==== Extracted records ====

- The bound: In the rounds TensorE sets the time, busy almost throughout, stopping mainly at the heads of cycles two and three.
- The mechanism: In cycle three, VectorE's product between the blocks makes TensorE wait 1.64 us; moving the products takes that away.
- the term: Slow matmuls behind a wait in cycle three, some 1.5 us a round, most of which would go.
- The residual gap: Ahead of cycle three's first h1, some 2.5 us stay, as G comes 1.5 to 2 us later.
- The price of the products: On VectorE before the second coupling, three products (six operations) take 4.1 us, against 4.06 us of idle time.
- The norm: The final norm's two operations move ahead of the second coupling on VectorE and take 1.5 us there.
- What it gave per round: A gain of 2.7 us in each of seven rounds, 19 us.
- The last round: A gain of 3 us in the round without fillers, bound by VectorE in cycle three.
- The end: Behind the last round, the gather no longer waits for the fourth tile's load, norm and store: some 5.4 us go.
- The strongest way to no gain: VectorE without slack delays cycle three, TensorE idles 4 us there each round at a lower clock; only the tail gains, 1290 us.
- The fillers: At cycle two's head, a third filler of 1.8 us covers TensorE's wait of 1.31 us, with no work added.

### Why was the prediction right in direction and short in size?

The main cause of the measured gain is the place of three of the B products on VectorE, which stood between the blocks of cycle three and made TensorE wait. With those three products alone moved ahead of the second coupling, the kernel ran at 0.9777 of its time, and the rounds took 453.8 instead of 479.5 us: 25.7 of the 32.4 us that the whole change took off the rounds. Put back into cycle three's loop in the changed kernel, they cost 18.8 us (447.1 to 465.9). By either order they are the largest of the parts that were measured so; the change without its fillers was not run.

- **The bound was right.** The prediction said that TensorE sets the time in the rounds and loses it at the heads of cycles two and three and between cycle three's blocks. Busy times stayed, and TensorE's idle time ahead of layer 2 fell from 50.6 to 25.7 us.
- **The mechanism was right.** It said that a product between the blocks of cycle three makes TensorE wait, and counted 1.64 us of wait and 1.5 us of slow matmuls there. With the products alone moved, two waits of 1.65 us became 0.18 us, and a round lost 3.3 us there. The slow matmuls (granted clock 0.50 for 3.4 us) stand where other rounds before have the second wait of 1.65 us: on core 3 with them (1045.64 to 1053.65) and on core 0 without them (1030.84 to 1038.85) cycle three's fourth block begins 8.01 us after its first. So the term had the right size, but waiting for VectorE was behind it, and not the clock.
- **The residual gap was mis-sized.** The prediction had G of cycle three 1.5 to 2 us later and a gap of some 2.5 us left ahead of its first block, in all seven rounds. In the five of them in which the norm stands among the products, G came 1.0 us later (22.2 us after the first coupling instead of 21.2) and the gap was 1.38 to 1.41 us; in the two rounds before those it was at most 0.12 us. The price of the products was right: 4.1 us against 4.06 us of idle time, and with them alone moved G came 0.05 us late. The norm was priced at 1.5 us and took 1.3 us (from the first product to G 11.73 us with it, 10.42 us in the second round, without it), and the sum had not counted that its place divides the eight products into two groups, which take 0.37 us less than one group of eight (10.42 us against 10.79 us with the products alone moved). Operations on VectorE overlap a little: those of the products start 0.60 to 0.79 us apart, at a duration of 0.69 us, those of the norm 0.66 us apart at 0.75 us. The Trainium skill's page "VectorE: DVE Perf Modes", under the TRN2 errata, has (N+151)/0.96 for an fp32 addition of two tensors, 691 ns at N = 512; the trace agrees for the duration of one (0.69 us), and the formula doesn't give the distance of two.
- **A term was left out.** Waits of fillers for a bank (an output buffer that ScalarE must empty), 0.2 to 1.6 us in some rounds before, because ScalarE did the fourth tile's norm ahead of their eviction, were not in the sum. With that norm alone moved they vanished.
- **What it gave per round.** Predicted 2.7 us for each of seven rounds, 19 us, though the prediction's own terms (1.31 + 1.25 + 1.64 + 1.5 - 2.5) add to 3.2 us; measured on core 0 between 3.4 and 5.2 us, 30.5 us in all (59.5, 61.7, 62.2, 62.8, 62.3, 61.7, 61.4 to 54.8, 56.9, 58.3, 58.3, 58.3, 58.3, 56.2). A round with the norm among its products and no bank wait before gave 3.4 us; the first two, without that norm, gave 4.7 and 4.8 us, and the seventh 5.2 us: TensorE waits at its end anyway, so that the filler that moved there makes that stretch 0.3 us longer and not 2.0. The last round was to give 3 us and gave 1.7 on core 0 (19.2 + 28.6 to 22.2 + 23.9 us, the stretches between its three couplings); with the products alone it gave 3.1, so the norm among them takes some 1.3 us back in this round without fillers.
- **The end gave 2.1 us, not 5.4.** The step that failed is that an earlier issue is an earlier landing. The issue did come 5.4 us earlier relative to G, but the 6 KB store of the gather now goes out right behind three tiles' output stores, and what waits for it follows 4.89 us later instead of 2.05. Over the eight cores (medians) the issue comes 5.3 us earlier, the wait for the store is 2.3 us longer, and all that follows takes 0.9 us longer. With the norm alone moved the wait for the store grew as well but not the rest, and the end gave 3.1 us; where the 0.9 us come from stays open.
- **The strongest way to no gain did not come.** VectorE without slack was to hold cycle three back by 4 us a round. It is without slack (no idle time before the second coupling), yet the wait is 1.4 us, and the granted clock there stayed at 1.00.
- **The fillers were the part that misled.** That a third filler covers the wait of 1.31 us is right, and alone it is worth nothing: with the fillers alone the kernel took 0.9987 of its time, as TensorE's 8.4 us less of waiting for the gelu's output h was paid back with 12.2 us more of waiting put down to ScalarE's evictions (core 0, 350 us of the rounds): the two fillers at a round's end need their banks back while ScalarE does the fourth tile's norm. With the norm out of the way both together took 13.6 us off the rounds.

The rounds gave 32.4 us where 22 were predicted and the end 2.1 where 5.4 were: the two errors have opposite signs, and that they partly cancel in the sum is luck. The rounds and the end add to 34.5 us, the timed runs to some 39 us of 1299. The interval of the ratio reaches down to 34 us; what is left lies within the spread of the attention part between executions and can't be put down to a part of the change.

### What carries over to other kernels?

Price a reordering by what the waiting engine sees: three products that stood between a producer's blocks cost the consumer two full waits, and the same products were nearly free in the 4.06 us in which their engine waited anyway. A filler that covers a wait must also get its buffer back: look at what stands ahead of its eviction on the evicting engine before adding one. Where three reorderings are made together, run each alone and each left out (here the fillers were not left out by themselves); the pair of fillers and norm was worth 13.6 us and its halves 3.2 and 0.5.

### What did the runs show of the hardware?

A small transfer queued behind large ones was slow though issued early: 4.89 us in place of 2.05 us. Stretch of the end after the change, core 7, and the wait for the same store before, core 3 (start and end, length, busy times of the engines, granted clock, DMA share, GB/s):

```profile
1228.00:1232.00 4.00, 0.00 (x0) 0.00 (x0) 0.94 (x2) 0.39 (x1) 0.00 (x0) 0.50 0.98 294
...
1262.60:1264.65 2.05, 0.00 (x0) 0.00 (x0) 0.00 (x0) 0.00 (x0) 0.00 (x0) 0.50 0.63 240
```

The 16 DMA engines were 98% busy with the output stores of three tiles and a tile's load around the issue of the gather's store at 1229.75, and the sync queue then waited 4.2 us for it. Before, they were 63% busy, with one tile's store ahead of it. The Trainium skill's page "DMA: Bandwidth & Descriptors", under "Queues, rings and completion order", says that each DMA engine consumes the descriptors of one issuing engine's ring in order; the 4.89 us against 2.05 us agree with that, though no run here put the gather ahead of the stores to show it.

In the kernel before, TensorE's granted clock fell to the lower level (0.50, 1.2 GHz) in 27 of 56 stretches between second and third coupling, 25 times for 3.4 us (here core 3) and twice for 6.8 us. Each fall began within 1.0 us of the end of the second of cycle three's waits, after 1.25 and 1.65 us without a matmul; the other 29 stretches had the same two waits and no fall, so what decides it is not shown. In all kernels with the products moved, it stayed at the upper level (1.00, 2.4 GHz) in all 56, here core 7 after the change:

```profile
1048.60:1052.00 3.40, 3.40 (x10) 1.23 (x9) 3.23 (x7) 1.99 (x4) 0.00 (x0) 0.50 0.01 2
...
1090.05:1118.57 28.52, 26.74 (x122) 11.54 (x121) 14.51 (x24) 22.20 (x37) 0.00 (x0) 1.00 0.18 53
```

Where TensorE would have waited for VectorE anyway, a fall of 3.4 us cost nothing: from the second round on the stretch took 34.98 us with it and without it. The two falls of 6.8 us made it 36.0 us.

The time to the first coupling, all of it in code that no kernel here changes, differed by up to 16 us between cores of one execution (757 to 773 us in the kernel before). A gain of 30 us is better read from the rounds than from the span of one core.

====

Problem description
Your answer should consist only of the lines above between the line holding "- What it gave" and the line holding "### Why was", inclusive, each transcribed exactly.

Answer to the exercise
- What it gave per round: A gain of 2.7 us in each of seven rounds, 19 us.
- The last round: A gain of 3 us in the round without fillers, bound by VectorE in cycle three.
- The end: Behind the last round, the gather no longer waits for the fourth tile's load, norm and store: some 5.4 us go.
- The strongest way to no gain: VectorE without slack delays cycle three, TensorE idles 4 us there each round at a lower clock; only the tail gains, 1290 us.
- The fillers: At cycle two's head, a third filler of 1.8 us covers TensorE's wait of 1.31 us, with no work added.

### Why was the prediction right in direction and short in size?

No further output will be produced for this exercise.